Label Smooth Regularization using KD_Lib

Paper

  • Considering a sample x of class k with ground truth label distribution l = δ(k), where δ(·) is impulse signal, the LSR label is given as -
_images/LSR.png

where K is the number of classes

To use the label smooth regularization with incorrect teacher predictions replaced with labels where the correct classes have a probability of 0.9 -

import torch
import torch.nn as nn
import torch.optim as optim
from torchvision import datasets, transforms
from KD_Lib.KD import LabelSmoothReg

# Define datasets, dataloaders, models and optimizers

train_loader = torch.utils.data.DataLoader(
    datasets.MNIST(
        "mnist_data",
        train=True,
        download=True,
        transform=transforms.Compose(
            [transforms.ToTensor(), transforms.Normalize((0.1307,), (0.3081,))]
        ),
    ),
    batch_size=32,
    shuffle=True,
)

test_loader = torch.utils.data.DataLoader(
    datasets.MNIST(
        "mnist_data",
        train=False,
        transform=transforms.Compose(
            [transforms.ToTensor(), transforms.Normalize((0.1307,), (0.3081,))]
        ),
    ),
    batch_size=32,
    shuffle=True,
)

# Set device to be trained on

device = torch.device("cuda:0" if torch.cuda.is_available() else "cpu")

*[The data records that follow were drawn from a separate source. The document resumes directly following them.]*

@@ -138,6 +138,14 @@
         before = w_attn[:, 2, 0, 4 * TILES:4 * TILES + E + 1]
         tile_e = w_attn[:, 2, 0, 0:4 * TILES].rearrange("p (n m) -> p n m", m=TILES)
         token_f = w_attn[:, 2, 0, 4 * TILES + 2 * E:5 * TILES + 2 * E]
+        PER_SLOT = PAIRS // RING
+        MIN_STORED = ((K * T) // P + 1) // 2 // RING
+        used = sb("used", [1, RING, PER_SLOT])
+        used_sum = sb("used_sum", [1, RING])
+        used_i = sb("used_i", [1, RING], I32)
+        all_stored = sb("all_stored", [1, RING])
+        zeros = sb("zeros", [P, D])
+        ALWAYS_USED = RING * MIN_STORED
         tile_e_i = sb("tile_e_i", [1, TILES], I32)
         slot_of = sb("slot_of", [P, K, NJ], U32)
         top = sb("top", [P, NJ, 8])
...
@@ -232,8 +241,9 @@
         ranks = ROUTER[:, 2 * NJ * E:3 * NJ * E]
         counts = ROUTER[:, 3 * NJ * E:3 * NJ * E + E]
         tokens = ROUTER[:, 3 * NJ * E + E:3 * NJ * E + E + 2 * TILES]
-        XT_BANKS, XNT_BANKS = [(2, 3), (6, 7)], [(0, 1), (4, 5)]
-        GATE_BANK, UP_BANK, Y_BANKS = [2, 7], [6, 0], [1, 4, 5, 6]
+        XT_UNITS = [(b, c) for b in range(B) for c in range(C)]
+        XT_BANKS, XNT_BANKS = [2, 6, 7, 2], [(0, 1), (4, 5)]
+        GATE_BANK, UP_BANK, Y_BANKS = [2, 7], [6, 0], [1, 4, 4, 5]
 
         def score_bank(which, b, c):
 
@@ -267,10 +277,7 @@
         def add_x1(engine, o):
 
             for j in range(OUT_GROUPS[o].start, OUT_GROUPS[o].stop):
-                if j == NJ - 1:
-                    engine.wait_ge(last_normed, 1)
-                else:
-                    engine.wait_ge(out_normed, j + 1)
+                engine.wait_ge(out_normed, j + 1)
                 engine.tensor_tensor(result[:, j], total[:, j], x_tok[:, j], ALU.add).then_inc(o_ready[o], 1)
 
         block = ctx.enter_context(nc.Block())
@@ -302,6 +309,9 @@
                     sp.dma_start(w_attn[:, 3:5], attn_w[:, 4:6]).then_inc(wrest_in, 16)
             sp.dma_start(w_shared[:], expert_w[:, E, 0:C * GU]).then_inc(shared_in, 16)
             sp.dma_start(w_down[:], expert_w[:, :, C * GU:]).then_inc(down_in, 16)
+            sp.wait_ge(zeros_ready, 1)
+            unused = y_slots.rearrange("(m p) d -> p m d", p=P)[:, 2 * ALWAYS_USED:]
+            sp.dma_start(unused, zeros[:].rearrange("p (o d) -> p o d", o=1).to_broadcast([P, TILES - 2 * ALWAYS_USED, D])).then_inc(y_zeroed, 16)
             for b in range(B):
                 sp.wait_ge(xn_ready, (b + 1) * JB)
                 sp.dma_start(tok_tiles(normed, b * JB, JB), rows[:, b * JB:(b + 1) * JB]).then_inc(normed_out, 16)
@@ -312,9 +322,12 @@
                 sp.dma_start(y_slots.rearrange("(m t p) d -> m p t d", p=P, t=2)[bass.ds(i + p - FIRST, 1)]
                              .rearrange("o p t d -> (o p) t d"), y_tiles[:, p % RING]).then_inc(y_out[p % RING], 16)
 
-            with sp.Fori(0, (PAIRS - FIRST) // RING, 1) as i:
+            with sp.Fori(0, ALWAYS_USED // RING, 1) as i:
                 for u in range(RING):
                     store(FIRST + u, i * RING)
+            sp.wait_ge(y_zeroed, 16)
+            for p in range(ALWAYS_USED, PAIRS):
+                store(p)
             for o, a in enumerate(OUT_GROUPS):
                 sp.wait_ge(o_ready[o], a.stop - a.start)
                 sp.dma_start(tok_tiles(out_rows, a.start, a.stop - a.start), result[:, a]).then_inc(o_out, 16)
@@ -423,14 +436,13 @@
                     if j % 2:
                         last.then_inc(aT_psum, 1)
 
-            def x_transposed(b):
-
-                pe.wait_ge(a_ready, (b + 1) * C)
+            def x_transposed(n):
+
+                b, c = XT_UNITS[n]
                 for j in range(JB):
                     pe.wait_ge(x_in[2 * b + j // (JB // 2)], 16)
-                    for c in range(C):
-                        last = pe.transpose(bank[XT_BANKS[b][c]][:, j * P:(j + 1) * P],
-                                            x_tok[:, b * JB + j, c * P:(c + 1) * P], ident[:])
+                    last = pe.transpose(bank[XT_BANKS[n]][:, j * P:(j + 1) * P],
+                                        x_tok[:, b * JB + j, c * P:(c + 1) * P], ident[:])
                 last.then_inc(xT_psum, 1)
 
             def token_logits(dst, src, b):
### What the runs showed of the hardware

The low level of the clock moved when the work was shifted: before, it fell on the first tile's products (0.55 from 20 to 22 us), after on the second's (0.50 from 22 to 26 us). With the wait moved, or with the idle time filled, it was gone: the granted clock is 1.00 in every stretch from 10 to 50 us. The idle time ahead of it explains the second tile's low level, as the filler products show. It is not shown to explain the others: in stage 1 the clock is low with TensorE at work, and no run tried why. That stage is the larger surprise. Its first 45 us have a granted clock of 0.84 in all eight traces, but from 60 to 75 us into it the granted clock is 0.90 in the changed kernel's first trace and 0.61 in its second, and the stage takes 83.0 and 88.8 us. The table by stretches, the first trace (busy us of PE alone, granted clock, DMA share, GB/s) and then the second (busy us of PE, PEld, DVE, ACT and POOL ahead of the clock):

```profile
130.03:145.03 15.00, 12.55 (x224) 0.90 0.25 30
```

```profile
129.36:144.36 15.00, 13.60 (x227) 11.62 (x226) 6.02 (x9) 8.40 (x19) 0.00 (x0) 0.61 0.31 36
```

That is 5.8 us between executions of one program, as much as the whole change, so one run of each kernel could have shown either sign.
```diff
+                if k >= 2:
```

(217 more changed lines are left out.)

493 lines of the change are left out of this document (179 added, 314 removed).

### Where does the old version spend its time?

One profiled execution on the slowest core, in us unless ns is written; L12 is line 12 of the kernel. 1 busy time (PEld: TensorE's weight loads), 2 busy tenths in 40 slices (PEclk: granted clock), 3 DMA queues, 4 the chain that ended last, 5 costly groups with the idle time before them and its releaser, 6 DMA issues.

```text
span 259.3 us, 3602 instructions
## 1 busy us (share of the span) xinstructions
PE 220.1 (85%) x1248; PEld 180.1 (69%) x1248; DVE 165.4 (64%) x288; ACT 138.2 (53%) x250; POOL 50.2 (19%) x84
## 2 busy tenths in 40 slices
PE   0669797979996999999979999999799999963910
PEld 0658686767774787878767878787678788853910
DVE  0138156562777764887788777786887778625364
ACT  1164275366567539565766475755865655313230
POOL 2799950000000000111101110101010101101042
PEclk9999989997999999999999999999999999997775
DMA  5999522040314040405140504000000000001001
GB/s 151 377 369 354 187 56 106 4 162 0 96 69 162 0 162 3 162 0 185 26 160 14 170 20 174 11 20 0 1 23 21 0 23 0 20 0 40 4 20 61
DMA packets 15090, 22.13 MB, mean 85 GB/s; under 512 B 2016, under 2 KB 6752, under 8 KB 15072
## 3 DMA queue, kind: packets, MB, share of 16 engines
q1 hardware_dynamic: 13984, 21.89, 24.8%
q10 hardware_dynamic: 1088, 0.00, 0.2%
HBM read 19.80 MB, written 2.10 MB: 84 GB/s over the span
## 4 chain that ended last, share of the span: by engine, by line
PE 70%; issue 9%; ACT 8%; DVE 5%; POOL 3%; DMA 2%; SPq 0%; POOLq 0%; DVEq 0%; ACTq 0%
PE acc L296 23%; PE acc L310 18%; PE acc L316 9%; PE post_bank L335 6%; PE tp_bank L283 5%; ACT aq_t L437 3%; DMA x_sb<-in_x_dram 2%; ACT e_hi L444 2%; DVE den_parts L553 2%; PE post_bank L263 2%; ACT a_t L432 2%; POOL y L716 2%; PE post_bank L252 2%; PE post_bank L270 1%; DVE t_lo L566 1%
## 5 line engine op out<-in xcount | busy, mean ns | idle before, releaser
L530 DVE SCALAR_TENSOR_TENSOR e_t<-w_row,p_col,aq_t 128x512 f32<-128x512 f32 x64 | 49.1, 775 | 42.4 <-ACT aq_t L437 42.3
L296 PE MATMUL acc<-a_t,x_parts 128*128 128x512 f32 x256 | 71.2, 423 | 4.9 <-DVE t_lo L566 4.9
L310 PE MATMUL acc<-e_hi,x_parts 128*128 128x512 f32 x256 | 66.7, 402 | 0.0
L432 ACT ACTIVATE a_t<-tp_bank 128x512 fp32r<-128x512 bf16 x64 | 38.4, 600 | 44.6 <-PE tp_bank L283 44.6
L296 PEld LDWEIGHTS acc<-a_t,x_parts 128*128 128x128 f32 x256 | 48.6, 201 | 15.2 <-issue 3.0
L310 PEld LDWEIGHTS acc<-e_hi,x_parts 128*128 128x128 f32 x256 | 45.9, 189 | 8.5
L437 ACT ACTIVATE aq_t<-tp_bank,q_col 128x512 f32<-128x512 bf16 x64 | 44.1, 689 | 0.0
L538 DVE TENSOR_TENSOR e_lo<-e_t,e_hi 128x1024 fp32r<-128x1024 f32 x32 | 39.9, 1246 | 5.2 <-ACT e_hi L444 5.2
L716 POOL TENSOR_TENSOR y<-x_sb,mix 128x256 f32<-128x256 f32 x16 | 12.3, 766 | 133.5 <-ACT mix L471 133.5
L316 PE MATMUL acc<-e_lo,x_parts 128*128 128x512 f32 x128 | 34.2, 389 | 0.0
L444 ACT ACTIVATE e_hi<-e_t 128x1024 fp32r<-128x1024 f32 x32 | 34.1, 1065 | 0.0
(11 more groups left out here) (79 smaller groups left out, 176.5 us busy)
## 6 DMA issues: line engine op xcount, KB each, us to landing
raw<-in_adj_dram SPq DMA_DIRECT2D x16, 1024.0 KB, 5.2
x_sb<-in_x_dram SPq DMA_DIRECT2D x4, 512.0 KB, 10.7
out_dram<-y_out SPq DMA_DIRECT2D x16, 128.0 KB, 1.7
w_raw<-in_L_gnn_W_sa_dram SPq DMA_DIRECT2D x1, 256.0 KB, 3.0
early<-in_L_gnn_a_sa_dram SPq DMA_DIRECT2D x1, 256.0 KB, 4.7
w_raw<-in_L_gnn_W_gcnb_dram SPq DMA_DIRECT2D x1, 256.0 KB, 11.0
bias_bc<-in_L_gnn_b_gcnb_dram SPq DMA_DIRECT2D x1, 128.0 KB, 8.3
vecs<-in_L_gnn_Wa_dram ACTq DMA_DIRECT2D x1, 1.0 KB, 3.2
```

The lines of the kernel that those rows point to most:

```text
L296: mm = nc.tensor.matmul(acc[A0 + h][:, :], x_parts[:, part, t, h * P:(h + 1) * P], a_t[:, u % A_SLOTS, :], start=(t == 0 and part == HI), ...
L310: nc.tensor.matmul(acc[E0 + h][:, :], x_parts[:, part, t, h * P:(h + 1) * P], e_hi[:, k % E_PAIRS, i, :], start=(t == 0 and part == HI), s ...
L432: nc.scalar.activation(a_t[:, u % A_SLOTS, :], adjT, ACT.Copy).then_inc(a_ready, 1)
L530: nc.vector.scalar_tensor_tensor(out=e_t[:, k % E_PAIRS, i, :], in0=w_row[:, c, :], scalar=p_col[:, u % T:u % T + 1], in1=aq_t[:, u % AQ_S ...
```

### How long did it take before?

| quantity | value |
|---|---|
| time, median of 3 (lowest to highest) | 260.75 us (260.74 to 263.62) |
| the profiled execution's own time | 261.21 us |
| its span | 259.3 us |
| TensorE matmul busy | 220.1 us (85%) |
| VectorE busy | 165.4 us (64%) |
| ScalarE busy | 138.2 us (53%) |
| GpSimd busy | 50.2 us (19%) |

# Define student and teacher models

teacher_model = <your model>
student_model = <your model>

# Define optimizers

teacher_optimizer = optim.SGD(teacher_model.parameters(), lr=0.01)
student_optimizer = optim.SGD(student_model.parameters(), lr=0.01)

# Train using KD_Lib

distiller = LabelSmoothReg(teacher_model, student_model, train_loader, test_loader, teacher_optimizer,
                           student_optimizer, correct_prob=0.9, device=device)
distiller.train_teacher(epochs=5)                                       # Train the teacher model
distiller.train_students(epochs=5)                                      # Train the student model
distiller.evaluate(teacher=True)                                        # Evaluate the teacher model
distiller.evaluate()                                                    # Evaluate the student model

Probability Shift using KD_Lib

Paper

  • Given an incorrect soft target, the probability shift algorithm simply swaps the value of ground truth (the theoretical maximum) and the value of predicted class (the predicted maximum), to assure the maximum confidence is reached at ground truth label
_images/PS.png

To use the probability shift algorithm to train a student on MNIST for 5 epcohs -

import torch
import torch.nn as nn
import torch.optim as optim
from torchvision import datasets, transforms
from KD_Lib.KD import ProbShift

# Define datasets, dataloaders, models and optimizers

train_loader = torch.utils.data.DataLoader(
    datasets.MNIST(
        "mnist_data",
        train=True,
        download=True,
        transform=transforms.Compose(
            [transforms.ToTensor(), transforms.Normalize((0.1307,), (0.3081,))]
        ),
    ),
    batch_size=32,
    shuffle=True,
)

test_loader = torch.utils.data.DataLoader(
    datasets.MNIST(
        "mnist_data",
        train=False,
        transform=transforms.Compose(
            [transforms.ToTensor(), transforms.Normalize((0.1307,), (0.3081,))]
        ),
    ),
    batch_size=32,
    shuffle=True,
)

# Set device to be trained on

device = torch.device("cuda:0" if torch.cuda.is_available() else "cpu")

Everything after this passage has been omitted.